Maximum Length of Pair Chain

Maximum Length of Pair Chain - Problem

You are given an array of n pairs pairs where pairs[i] = [left_i, right_i] and left_i < right_i.

A pair p2 = [c, d] follows a pair p1 = [a, b] if b < c. A chain of pairs can be formed in this fashion.

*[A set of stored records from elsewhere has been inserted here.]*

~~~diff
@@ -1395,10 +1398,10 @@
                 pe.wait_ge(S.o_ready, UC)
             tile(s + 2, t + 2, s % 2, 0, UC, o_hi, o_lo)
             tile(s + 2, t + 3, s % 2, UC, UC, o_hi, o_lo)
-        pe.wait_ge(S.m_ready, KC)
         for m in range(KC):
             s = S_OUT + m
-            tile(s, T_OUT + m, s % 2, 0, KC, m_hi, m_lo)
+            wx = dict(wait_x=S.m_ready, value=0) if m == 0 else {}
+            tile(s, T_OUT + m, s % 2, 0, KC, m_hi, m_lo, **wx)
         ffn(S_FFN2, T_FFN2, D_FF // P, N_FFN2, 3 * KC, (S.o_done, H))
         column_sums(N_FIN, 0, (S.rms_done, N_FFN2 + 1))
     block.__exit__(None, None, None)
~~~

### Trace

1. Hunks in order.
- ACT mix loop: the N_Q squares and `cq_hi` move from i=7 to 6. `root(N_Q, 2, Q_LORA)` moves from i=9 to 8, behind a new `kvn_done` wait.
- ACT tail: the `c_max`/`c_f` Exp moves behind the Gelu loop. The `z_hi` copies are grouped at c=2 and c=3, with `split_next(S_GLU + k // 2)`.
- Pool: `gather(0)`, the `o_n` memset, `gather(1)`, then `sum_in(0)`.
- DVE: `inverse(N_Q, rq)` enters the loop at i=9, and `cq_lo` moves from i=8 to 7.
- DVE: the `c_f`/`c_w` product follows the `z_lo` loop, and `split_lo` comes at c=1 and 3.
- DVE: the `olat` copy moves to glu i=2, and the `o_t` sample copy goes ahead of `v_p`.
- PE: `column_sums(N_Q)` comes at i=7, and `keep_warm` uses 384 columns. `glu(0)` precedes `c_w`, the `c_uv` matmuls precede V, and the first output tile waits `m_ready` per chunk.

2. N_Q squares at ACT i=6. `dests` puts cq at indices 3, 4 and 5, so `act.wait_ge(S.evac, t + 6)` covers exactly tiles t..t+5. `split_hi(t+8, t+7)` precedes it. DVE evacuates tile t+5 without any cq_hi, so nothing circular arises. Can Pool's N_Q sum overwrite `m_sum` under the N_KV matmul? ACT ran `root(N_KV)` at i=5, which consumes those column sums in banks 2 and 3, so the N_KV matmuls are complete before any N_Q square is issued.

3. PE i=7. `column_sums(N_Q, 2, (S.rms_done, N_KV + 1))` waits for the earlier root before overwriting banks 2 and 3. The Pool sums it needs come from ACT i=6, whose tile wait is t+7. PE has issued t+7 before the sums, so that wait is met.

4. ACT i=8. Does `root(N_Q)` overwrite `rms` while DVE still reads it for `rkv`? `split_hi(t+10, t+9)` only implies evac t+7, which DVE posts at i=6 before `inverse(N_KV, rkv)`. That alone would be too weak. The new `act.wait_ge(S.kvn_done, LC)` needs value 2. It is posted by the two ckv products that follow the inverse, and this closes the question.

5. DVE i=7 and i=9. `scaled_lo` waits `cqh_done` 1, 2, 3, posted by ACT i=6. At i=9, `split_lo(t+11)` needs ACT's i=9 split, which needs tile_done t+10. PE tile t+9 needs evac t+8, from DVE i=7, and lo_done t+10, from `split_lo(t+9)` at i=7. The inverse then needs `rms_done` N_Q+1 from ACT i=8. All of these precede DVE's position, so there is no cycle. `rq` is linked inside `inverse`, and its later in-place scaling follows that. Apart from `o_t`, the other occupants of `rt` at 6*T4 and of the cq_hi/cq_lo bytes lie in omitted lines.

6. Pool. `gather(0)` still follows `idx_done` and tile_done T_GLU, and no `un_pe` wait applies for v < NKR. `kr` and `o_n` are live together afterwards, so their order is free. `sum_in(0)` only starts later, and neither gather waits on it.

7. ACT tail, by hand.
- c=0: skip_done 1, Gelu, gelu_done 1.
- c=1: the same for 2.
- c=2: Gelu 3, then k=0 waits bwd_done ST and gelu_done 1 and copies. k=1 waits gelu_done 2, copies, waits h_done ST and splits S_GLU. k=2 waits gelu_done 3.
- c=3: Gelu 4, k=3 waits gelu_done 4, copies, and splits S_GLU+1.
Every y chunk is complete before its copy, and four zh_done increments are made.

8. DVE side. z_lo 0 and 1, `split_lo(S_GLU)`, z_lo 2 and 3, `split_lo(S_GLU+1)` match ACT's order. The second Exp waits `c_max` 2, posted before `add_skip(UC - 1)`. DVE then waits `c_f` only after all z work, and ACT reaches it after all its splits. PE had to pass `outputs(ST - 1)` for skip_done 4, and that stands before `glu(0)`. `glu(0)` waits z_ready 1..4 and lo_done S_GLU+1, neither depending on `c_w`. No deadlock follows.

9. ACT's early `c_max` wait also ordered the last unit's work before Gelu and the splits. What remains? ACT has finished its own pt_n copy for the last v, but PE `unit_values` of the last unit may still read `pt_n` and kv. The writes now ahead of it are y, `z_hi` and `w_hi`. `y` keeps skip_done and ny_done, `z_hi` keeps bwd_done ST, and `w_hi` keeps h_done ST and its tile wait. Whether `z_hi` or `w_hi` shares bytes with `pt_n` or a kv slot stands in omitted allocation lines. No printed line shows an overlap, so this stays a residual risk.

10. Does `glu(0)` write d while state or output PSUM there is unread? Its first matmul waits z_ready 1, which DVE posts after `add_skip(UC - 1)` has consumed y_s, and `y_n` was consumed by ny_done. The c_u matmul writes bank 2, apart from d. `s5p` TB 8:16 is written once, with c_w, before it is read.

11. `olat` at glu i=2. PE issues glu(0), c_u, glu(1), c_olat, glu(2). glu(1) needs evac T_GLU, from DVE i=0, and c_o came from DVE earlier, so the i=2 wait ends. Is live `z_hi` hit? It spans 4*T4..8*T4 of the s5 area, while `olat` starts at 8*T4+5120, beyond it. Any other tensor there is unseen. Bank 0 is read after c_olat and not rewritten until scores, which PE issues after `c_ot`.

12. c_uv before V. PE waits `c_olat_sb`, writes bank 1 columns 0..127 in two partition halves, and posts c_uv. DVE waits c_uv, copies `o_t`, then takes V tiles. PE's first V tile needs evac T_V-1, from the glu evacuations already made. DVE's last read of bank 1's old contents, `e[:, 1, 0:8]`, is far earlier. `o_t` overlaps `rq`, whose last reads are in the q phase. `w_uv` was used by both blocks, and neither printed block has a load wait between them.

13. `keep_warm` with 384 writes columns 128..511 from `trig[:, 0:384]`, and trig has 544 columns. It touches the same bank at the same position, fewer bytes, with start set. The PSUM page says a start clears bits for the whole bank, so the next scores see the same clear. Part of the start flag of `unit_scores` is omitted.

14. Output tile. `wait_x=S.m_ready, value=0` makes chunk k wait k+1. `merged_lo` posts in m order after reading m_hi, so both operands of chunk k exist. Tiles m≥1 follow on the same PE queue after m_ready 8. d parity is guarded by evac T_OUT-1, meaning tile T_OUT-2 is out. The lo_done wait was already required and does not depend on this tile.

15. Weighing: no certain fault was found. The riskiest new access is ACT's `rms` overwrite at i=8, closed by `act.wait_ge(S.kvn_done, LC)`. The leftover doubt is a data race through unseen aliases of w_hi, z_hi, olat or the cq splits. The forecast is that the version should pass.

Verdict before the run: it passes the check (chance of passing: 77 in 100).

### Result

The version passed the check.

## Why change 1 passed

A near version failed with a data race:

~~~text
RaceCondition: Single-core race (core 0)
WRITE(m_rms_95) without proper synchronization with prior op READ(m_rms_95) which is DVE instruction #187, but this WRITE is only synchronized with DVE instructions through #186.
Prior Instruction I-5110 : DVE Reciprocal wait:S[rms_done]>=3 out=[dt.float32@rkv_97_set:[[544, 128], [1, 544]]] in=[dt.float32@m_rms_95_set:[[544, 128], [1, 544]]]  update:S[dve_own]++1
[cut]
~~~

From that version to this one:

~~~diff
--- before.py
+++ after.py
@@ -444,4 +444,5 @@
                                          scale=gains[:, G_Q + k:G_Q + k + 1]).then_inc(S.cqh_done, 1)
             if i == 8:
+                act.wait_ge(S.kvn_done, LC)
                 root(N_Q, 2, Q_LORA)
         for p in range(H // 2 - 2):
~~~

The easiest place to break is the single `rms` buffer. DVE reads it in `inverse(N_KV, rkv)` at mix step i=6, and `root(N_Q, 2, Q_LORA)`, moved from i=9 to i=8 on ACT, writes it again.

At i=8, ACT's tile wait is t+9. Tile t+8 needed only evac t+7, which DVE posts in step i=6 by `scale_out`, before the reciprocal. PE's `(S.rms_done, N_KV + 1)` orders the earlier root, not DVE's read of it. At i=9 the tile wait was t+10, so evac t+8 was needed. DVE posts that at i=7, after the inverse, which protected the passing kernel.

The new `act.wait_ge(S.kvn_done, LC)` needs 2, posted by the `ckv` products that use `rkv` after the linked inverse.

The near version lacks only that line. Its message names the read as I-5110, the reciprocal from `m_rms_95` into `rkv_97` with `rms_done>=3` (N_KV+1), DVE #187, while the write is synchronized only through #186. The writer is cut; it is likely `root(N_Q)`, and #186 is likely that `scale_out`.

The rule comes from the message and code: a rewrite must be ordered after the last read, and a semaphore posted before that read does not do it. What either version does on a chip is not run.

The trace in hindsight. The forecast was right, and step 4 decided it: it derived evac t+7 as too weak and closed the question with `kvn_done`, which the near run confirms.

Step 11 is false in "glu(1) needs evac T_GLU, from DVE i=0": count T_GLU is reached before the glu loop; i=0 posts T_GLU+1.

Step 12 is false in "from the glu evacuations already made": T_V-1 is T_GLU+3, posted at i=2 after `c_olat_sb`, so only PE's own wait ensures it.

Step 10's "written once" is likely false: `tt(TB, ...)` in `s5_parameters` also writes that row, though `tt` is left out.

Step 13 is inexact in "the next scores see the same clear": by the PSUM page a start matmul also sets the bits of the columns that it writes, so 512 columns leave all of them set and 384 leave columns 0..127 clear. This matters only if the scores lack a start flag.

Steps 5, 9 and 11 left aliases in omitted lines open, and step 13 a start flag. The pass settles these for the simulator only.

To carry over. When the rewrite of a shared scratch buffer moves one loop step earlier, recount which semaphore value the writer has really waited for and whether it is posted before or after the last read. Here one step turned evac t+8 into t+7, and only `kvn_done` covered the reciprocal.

Return the length of the longest chain which can be formed. You do not need to use up all the given intervals. You can select pairs in any order.

Input & Output

Example 1 — Basic Chain

$ Input: pairs = [[1,2],[2,3],[3,4]]

› Output: 2

💡 Note: The longest chain is [1,2] → [3,4]. We can't use [2,3] because 2 is not less than 2.

Example 2 — All Can Chain

$ Input: pairs = [[1,2],[7,8],[4,5]]

› Output: 3

💡 Note: After sorting by end time: [1,2] → [4,5] → [7,8]. All pairs can form a valid chain.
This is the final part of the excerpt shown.